Epilepsy is a cerebral disorder affecting approximately 50 million individuals worldwide, with 2.4 million new cases reported annually [1]. Epilepsy in children may be attributable to structural abnormalities or to underlying genetic mutations. Neuroimaging holds a central role in the etiological evaluation of epilepsy, particularly in identifying structural causes, especially when surgical intervention is considered [2]. Access to magnetic resonance imaging (MRI) remains challenging for patients in Madagascar, necessitating frequent reliance on contrast-enhanced brain computed tomography (CT) for the detection of structural brain lesions [3]. We report a case of incidental mesencephalic hypertrophy mimicking a double brainstem, associated with drug-dependent epilepsy in a 16-year-old adolescent.

2. Case Report

A 16-year-old female adolescent was hospitalized for generalized tonic-clonic status epilepticus secondary to treatment discontinuation. Status epilepticus consisted of generalized tonic-clonic seizures lasting more than five minutes, occurring in three successive episodes within 30 minutes, without recovery of consciousness between seizures. The condition occurred in an afebrile context and in the absence of sleep deprivation. Seizures persisted despite levetiracetam therapy, with at least one generalized tonic-clonic seizure occurring weekly. There was no regular medical follow-up for epilepsy management. She had a documented history of epilepsy since the age of 12 years, previously managed with levetiracetam 250 mg administered twice daily, but had discontinued medication for four months prior to admission. She was born at term via uncomplicated vaginal delivery, with no history of neonatal resuscitation or neonatal jaundice. Her vaccination status was consistent with Madagascar’s Expanded Program on Immunization. No significant maternal comorbidities were reported during pregnancy, and no familial history of similar conditions was identified through genealogical inquiry.
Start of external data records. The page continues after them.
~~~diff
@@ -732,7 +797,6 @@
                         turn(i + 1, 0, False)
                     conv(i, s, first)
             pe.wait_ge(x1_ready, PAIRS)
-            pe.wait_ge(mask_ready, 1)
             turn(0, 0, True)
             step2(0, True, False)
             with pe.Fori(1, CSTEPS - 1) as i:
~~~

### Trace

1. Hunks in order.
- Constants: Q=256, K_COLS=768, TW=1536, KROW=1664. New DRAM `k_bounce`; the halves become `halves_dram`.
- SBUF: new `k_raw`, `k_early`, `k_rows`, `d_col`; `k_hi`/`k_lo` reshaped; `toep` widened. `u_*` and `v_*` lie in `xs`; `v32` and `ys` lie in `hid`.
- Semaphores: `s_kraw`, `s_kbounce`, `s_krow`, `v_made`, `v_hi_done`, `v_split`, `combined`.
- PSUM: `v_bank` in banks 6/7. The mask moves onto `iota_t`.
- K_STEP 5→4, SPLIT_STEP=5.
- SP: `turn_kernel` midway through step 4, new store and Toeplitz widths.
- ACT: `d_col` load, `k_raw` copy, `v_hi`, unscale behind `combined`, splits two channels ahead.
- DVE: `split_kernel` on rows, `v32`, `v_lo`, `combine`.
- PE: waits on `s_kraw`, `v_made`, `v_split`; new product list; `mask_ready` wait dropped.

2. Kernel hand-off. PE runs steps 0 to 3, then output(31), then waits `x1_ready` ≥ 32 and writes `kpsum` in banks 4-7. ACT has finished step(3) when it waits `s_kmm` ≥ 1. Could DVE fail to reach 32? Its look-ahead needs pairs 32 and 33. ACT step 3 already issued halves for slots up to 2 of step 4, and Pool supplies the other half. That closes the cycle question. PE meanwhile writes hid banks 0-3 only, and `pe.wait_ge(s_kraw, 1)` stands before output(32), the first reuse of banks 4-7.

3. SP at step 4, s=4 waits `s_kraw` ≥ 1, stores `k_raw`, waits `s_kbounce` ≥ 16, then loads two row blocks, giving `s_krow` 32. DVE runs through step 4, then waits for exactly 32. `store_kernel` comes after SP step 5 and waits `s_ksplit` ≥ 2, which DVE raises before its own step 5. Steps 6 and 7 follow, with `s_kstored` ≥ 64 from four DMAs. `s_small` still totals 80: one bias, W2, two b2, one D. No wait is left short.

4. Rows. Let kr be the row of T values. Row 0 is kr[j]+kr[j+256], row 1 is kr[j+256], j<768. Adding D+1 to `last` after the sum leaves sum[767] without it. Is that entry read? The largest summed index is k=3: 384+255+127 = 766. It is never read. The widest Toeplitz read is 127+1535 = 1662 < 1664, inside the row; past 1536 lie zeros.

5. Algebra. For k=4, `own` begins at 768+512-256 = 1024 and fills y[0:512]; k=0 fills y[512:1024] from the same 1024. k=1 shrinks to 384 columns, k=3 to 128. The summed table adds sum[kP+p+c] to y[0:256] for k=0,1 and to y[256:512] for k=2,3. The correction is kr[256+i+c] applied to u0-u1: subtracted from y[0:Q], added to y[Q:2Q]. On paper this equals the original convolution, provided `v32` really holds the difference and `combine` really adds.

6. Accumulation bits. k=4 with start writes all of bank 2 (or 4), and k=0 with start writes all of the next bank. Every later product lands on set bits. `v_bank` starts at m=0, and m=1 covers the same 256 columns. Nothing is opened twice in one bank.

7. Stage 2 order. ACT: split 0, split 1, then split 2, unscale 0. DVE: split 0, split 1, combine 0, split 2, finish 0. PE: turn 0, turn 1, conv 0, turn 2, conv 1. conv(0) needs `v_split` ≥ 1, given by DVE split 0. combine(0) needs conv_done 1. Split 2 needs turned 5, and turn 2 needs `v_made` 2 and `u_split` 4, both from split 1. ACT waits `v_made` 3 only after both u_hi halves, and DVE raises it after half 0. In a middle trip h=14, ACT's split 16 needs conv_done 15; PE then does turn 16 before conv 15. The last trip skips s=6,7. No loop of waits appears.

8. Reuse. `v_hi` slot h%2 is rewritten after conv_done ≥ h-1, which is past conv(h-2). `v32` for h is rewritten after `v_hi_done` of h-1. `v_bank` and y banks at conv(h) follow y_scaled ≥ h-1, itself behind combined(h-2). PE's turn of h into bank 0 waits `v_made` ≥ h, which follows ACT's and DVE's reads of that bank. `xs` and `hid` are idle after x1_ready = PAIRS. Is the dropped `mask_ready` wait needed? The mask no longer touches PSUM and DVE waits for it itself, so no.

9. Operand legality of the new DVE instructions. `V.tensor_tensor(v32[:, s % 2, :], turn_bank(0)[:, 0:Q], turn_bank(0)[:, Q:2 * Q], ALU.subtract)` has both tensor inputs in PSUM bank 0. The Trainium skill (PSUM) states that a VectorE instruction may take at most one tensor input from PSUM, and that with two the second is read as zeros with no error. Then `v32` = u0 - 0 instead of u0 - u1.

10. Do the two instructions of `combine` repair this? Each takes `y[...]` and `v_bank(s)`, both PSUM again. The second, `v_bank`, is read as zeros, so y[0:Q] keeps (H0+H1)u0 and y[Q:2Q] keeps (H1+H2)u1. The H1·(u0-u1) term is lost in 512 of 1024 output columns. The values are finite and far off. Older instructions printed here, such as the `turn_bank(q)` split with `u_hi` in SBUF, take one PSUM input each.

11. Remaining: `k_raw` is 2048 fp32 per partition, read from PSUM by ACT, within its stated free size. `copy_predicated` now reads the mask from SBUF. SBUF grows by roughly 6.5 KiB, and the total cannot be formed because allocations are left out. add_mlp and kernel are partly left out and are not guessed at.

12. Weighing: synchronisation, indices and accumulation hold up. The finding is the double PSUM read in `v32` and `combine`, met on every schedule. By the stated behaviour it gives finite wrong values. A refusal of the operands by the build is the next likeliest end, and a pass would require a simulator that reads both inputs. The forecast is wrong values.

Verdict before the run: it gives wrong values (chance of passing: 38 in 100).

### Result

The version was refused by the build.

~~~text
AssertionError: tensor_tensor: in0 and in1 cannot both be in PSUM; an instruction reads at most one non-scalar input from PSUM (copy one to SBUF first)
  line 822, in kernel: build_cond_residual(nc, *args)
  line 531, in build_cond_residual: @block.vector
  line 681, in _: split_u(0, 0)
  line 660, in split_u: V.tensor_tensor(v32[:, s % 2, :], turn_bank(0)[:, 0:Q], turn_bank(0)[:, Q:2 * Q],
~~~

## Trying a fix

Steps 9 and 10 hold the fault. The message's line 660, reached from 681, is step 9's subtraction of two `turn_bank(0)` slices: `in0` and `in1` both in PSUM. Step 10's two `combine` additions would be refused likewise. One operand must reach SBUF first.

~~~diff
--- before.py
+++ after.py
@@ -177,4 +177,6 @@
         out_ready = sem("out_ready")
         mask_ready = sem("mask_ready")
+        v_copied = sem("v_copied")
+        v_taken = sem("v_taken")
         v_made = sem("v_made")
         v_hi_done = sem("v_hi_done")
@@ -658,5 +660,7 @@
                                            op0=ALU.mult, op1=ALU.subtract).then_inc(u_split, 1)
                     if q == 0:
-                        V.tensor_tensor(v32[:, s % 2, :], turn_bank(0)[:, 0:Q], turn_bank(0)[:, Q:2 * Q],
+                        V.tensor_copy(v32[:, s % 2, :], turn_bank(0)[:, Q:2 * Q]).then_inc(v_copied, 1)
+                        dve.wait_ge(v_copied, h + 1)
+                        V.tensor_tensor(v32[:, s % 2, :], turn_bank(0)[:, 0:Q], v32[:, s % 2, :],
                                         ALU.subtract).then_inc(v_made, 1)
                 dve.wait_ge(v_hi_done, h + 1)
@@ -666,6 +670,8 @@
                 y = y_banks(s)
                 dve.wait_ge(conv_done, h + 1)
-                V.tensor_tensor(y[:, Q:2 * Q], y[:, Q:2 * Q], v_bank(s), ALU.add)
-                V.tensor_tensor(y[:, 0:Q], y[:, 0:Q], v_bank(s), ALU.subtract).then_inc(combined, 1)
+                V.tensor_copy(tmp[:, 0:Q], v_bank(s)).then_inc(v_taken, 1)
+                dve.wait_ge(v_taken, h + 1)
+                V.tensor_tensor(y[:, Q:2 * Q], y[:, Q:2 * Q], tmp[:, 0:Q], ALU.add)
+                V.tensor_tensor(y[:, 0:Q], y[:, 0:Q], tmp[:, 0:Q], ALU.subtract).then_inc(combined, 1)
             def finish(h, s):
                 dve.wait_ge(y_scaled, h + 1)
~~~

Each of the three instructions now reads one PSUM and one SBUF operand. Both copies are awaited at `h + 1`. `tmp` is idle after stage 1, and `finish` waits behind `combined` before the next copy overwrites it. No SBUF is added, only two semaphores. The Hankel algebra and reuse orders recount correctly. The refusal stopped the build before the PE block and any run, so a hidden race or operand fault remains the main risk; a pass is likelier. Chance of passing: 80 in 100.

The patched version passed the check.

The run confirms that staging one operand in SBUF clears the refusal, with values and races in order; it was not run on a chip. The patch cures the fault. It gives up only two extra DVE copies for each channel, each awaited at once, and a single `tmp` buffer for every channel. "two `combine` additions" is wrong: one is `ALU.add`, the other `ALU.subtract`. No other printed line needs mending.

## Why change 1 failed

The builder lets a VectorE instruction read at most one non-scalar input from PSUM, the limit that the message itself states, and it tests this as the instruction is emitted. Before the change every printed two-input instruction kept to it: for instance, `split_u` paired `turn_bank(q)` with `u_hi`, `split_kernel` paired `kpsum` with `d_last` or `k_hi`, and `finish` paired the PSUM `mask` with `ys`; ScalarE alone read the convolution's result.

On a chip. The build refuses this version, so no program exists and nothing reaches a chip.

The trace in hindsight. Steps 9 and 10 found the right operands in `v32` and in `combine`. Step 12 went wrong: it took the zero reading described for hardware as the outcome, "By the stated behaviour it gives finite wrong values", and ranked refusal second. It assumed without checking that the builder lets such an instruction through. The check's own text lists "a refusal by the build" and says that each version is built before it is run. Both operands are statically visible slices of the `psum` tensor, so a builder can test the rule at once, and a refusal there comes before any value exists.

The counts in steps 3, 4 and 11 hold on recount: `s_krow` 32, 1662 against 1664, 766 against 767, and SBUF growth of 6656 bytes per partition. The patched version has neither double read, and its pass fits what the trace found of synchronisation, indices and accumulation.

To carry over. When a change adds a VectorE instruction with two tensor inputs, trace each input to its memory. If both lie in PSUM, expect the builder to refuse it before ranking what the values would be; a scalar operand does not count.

Clinical examination revealed dwarfism, a dysmorphic facial phenotype suggestive of trisomy, and bilateral hypoplasia of the fourth and fifth digits, accompanied by flat feet. Mild cognitive impairment was noted, with no sensorimotor deficits detected. Cardiac auscultation revealed a regular rhythm without murmurs or added sounds. Pulmonary examination was unremarkable, and no dermatologic abnormalities were observed.

Contrast-enhanced brain CT demonstrated mesencephalic hypertrophy curving anteriorly, simulating a double brainstem, localized between a pituitary adenoma (the lesion measured 13 mm in height and 10 mm in width, showed homogeneous enhancement with iodinated contrast, was free of hemorrhage, and exhibited suprasellar extension without bone thinning) and the pontine region (Figure 1). Hormonal profiling and genetic testing could not be performed due to resource limitations. The patient was managed according to our institutional protocol for status epilepticus, with no recurrence of seizures during hospitalization. Neurosurgical intervention was deemed unnecessary given the presence of the pituitary adenoma. At discharge, she was initiated on lamotrigine at 5 mg/kg/day, with reinforced adherence counseling and scheduled medical follow-up every six months.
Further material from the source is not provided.